INSPEKSİYON; Kalbin inspeksiyonunda, özellikle zayıf erkeklerde, 5. interkostal aralıkta kalp atımları gözlenebilir. Özellikle hasta öne doğru eğildiğinde kalbin göğüs duvarına daha fazla yaklaşması ile apex pulsasyonu daha iyi görülebilir. Patolojik bazı durumlarda pulsasyon’un inspeksiyonu önemli bilgi verebilir. Örneğin, apex pulsasyonun normal anatomik posizyonundan daha aşağıda (6., 7, intercostal aralık gibi) ve geniş bir alanın kalkıp inmesine yola açacak şekilde olması sol ventrikül hipertrofilerini düşündürebilir. Ya da amfizemden ötürü akciğerleri şişmiş kişilerde kalp vuruşları ancak epigastrium bölgesinde görülür. Dolayısı ile her zaman belirttiğimiz gibi kalbin normal anatomik pozisyonunun bilinmesi, patolojik durumların ayrımsanmasında önemlidir.

 

PALPASYON; Kalbin incelenmesinde palpasyon daha değerli bilgiler verir. Palpasyon için parmaklar intercostal aralıklara oturacak şekilde açılarak el göğsün sol tarafına yerleştirilir. Bayanlarda, el memenin altına doğru yerleştirilir. İlk yapılması gereken kalp vuruşlarını hissetmeye çalışmaktır. Şismanlarda ve amfizemlilerde kalp vuruşları hissedilmez. Normalde vuruş hafiftir ve 2 cm’den daha küçük bir alandadır. Normal yerde apex palpe edilemezse sağ tarafta da palpasyon yapılmalı, dekstrokardi (kalbin sağda bulunması durumu) kontrol edilmelidir. Yine yukarıda örnek olarak verdiğimiz sol ventrikül hipertrofisinde apex atımı daha aşağıda hissedilir, daha geniş bir alana yayılır ve daha kaldırıcı karakterdedir.

 

PERKÜSYON; Kalp kenarlarını perküsyonla bulmak için, göğüs duvarına dayanan parmak kalp kenarlarına dik olacak şekilde yerleştirilerek, solda ve sağda dıştan içe doğru perküsyon yapılır. Yukarıda açıklanan sınırlara ulaşıldığında akciğerlere ait sonor ses değişmeye başlar ve submatite alınır. Bu noktaya “rölatif matite” adı verilir. Seslerin tam bir matite aldığı kalbin akciğerle örtülü olmayan bölümlerinin sınırlarını yansıtan noktaya ise “mutlak matite” alanı denir. Röntgen ve ultrason gibi yöntemlerin hızla yaygınlaşması ile kalbin perküsyonu kısmen önemini yitirse, Amfizem gibi kalbin matitesinde kayba yol açan hastalıkların ya da perikardial efüzyon gibi perikard boşluğunda sıvı birikmesi sonrasında kalp matite alanının genişlemesine yol açan hastalıkların sağlık ocağı şartlarında teşhisinde bir yöntem olarak değerini korumaktadır.

 

OSKULTASYON; Kalp içindeki hemodinamik ve kapakaların durumu hakkında önemli bilgi verebilen, dolaşım sistemi muayenesinin en önemli kısmını oluşturan muayene yöntemidir. Kalbin yukarıda anlatılan her odağı, özellikle apexi sabırla dinlenmelidir. Hasta konuşmamalı ve expriumda soluğunu tutmalıdır. Arada bir insprium yapmalı, sonra tekrar tutmalıdır.

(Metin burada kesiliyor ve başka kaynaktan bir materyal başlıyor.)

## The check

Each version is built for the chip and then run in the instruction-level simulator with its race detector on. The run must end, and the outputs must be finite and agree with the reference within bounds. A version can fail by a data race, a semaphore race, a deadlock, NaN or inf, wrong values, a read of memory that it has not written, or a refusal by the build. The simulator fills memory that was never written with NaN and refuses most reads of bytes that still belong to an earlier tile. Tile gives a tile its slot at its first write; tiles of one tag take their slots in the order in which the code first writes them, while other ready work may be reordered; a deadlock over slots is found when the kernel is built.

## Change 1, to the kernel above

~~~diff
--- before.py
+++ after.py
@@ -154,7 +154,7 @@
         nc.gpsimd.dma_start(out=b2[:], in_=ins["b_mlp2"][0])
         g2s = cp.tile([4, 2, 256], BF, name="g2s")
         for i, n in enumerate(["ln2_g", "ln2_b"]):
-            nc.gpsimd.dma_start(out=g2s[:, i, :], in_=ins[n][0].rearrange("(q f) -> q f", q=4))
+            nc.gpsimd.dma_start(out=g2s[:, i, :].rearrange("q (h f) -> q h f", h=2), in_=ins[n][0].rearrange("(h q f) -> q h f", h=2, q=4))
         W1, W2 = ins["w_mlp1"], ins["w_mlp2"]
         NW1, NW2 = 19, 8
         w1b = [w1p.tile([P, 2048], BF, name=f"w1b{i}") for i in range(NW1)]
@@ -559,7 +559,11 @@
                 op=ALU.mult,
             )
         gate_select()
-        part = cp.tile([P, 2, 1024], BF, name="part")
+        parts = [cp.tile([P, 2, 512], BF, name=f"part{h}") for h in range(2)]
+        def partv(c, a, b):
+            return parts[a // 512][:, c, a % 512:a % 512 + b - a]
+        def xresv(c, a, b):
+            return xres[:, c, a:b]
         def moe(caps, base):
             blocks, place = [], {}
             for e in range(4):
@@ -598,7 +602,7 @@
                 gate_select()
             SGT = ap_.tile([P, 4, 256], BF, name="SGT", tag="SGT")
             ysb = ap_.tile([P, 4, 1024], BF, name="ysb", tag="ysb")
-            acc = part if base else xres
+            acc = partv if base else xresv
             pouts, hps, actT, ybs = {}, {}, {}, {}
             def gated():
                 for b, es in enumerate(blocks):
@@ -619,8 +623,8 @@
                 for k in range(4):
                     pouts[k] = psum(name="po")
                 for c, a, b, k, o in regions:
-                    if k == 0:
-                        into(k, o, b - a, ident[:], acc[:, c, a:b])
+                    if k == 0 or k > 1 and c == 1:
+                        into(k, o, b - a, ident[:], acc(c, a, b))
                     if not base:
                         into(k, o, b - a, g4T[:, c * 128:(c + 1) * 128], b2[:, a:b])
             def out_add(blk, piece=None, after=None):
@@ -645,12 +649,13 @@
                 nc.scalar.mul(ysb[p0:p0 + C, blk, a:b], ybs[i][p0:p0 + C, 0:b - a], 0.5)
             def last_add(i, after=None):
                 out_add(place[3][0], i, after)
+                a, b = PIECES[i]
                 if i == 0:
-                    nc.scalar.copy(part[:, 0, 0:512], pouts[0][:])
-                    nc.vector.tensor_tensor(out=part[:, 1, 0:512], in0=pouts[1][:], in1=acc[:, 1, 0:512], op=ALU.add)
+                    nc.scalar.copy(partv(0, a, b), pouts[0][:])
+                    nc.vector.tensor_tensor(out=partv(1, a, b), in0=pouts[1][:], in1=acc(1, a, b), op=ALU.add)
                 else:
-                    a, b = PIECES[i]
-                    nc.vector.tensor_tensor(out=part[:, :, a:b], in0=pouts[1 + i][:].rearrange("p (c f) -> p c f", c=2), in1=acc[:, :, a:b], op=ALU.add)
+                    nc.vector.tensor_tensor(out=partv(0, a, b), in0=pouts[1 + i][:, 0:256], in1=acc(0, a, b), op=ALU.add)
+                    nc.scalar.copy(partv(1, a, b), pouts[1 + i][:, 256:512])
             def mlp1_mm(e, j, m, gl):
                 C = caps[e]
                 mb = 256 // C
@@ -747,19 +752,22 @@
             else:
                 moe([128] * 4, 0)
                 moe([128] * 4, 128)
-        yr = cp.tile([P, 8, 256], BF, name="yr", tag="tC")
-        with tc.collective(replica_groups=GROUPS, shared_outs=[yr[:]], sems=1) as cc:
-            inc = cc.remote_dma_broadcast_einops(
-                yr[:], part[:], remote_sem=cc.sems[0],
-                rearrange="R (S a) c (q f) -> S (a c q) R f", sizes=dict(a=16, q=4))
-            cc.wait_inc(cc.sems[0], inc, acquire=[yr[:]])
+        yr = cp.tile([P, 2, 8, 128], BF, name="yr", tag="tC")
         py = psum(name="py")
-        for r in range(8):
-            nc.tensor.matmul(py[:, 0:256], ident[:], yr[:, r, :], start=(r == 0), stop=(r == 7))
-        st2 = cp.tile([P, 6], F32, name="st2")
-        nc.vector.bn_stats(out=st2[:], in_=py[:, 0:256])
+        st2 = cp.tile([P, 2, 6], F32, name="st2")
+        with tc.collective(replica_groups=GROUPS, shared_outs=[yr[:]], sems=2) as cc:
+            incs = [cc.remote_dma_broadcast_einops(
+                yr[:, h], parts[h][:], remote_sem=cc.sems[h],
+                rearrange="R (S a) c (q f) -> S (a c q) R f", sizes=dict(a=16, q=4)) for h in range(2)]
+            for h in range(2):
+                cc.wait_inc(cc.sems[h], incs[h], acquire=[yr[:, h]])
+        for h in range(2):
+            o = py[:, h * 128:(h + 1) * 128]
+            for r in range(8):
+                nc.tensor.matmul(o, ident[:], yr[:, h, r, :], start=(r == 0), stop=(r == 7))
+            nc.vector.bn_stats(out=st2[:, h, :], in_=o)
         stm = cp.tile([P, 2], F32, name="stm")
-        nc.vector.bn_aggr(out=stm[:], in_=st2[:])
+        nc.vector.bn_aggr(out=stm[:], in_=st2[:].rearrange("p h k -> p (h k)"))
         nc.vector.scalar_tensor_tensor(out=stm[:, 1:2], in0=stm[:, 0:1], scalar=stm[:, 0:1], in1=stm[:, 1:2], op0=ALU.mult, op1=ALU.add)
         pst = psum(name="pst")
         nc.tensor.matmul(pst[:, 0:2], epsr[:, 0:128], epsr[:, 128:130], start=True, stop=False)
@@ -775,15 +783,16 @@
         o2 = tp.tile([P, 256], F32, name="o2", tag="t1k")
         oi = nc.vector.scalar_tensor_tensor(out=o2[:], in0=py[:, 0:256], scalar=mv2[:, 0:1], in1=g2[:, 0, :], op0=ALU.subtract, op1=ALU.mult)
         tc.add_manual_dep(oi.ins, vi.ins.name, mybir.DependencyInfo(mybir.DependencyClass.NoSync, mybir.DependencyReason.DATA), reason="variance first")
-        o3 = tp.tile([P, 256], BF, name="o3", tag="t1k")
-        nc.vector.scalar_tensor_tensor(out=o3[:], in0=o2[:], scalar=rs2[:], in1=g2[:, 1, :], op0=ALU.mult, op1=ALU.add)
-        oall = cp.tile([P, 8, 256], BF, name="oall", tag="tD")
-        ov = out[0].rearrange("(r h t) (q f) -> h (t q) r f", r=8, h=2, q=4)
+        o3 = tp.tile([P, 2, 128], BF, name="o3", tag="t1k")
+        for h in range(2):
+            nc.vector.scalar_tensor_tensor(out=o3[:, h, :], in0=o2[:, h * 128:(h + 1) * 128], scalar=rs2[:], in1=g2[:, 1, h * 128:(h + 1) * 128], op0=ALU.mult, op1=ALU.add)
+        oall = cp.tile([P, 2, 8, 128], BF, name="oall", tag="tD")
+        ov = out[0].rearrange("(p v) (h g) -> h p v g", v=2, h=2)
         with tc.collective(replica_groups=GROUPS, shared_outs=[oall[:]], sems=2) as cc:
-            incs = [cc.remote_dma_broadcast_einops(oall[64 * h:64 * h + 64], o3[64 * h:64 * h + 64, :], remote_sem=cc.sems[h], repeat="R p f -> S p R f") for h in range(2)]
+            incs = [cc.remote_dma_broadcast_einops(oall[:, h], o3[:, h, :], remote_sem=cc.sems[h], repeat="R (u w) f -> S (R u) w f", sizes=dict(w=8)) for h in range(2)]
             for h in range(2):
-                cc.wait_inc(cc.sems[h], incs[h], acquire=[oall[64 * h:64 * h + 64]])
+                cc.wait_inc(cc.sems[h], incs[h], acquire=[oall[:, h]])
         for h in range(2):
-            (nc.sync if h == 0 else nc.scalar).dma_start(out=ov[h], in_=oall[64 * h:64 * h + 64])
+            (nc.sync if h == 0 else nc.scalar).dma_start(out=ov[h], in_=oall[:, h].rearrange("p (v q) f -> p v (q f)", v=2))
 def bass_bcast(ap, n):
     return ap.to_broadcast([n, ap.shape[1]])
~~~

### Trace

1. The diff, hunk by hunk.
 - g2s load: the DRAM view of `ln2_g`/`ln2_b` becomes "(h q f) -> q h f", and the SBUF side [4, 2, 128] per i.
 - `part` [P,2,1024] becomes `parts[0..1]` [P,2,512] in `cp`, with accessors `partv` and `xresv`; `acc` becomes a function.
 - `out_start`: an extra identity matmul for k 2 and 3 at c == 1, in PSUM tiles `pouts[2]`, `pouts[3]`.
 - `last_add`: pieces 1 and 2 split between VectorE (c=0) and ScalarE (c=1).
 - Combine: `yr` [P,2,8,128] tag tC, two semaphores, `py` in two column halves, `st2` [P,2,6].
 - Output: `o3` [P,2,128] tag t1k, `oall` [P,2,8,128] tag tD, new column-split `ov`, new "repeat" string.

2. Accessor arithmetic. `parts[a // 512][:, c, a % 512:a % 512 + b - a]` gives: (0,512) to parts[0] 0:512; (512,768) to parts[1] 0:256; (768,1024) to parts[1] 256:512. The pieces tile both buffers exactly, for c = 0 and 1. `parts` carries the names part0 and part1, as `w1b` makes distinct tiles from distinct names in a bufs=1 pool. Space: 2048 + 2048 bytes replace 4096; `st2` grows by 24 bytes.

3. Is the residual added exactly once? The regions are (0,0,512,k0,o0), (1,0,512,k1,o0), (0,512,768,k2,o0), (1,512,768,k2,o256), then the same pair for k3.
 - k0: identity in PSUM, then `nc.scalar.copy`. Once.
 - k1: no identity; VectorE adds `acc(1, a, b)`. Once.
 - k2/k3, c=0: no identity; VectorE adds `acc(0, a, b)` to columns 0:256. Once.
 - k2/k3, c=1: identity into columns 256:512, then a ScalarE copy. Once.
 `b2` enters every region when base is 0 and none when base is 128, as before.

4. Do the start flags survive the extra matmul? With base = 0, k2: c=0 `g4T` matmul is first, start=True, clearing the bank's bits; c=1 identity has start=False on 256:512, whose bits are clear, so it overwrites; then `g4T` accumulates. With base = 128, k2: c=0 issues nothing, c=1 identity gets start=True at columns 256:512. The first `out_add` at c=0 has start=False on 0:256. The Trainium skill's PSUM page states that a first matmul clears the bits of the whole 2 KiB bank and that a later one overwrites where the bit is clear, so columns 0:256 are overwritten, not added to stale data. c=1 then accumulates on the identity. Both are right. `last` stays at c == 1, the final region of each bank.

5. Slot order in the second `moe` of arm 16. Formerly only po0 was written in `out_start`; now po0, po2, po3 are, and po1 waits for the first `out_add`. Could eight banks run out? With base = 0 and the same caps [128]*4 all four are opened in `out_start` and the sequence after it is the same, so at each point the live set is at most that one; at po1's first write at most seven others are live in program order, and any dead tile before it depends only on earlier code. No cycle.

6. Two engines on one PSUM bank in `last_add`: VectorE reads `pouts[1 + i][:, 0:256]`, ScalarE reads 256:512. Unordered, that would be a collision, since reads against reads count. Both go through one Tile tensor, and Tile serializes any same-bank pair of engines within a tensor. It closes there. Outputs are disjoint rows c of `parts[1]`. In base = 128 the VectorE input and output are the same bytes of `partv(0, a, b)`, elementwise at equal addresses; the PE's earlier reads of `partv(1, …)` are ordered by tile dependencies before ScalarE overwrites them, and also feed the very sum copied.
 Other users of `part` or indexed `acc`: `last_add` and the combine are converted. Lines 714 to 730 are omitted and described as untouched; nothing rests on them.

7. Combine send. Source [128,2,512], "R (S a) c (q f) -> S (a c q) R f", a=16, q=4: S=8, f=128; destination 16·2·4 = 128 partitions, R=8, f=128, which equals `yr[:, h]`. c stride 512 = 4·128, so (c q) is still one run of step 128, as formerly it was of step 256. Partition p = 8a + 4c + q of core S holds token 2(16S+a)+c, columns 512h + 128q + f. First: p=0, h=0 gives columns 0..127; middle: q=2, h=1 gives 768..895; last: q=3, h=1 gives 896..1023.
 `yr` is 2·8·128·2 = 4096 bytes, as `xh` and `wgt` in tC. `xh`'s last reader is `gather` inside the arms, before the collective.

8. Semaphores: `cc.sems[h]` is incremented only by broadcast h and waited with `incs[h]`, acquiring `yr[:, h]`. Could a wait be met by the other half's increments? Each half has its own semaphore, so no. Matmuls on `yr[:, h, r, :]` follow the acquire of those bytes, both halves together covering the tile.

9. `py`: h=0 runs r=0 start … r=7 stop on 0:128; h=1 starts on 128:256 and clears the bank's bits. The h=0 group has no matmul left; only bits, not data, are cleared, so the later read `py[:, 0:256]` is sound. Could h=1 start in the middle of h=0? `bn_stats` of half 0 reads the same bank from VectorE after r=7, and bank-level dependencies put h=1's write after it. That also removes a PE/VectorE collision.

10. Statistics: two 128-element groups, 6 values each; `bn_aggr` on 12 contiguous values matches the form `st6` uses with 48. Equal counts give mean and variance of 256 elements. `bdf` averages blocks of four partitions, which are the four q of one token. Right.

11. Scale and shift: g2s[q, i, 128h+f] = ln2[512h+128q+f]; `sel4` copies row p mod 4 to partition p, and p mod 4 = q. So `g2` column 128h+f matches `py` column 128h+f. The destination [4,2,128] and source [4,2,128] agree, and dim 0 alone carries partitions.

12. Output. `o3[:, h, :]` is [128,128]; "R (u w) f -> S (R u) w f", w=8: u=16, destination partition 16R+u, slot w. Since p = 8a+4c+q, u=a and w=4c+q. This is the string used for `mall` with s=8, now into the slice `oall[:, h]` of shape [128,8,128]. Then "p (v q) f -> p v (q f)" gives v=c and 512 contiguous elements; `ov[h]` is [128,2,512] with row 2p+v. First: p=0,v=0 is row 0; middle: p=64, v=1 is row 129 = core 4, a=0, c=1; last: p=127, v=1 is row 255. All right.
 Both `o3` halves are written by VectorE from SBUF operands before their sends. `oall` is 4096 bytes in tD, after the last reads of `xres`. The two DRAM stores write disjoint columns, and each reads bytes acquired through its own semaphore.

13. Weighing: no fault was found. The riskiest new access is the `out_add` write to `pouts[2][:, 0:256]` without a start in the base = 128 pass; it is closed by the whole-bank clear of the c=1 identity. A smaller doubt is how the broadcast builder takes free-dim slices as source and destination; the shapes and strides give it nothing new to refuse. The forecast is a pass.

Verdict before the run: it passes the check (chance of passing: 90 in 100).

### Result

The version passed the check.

Zayıf kişilerde ve çocuklarda genellikle kalp seseleri daha kuvvetli ve net duyulurlar. Bunun dışında efor sırasında, taşikardilerde, hipertiroidide, ateşli hallerde, mitrak kapak darlıklarında da (mitral stenoz) sesler daha kuvvetli olarak duyulur.

Şişman kişilerde, göğüs kasları hipertrofik olanlarda, amfizemlilerde, pleura veya pericardium boşluğunda sıvı toplananlarda, miyokard enfeksiyonu sonrasında ise sesler daha zayıf duyulur.